This blog provides supplementary thoughts and ideas to the site. If you haven't seen the main site, there is a lot there including the Martel and Rodwell interviews, photos, and articles. This blog is focused on advancing bridge theory by discussing the application of new ideas. All original content is copyright 2009 Glen Ashton.

Tuesday, July 01, 2008

Let's modify the Monty Hall problem this way (no, this is not the Drew Carey problem):

On a game show you're given the choice of three doors: Behind one door is a car (low gas mileage) and behind the other two doors, a deck of cards.

You are told that there is a 50% chance the car is behind door 1, 25% each for the other doors.

So you pick door 1, and the host, who knows what's behind the doors, opens door 3, which has a deck. He then gives you the chance to switch to Door 2. Should you?

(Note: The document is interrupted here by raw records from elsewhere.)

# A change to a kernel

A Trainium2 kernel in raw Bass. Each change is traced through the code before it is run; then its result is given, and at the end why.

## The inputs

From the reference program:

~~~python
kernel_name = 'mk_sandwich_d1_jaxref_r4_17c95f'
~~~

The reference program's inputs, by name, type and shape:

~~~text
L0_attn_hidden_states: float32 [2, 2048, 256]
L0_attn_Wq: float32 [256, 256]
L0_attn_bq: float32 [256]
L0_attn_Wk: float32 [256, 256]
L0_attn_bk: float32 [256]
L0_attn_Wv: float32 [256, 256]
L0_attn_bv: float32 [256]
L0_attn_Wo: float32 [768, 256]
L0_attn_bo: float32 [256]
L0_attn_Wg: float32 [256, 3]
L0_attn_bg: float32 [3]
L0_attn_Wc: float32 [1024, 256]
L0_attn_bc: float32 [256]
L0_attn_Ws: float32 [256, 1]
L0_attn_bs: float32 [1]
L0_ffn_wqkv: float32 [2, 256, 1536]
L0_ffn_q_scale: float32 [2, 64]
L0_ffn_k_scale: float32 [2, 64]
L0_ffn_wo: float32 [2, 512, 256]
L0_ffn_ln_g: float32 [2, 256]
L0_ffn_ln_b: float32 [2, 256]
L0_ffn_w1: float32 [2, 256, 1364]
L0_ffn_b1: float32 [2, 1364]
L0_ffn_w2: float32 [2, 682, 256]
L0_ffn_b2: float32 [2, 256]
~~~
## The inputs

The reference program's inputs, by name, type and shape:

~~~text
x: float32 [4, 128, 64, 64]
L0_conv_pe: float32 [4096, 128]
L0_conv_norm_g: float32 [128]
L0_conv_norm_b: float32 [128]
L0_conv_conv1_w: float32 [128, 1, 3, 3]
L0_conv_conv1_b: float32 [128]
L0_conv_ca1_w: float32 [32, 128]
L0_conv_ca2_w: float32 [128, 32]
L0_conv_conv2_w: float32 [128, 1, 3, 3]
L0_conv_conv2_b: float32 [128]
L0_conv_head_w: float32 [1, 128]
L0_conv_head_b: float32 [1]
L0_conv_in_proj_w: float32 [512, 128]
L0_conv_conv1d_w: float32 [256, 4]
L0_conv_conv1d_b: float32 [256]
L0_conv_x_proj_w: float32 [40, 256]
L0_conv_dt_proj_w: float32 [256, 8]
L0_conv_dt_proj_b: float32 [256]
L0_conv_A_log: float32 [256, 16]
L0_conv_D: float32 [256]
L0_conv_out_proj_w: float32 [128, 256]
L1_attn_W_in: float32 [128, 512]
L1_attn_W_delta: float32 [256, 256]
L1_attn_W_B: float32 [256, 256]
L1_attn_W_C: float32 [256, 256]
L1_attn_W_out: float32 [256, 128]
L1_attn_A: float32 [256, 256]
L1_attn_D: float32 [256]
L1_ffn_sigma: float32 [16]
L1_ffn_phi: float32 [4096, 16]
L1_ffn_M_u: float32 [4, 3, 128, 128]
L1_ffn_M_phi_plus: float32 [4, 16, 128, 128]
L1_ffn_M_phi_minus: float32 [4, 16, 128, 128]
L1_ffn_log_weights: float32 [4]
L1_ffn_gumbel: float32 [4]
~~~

The starting odds of getting the car were:
Door 1: 50%
Door 2: 25%
Door 3: 25%

Now when the host opens door 2 or door 3, to reveal a deck, the odds now change to:
Door 1: 50%
Door 2 (if not shown): 50%
Door 3 (if not shown): 50%

Using the chart from the Wikipedia article:

Car location Door 1 (50%)
-- Host opens either other door --
Door 2 open (25%) - switching loses
Door 3 open (25%) - switching loses

Car location Door 2 (25%)
-- Host opens Door 3 --
Switching wins (25%)

Car location Door 3 (25%)
-- Host opens Door 2 --
Switching wins (25%)

Thus it is equal odds to switch or not, in this case since door 1 was 50% before you picked a door.

The point here is you need to know your beforehand ("a priori") odds (e.g. was each door equal probability or not?) and then use the additional information based on how it was discovered or given to you.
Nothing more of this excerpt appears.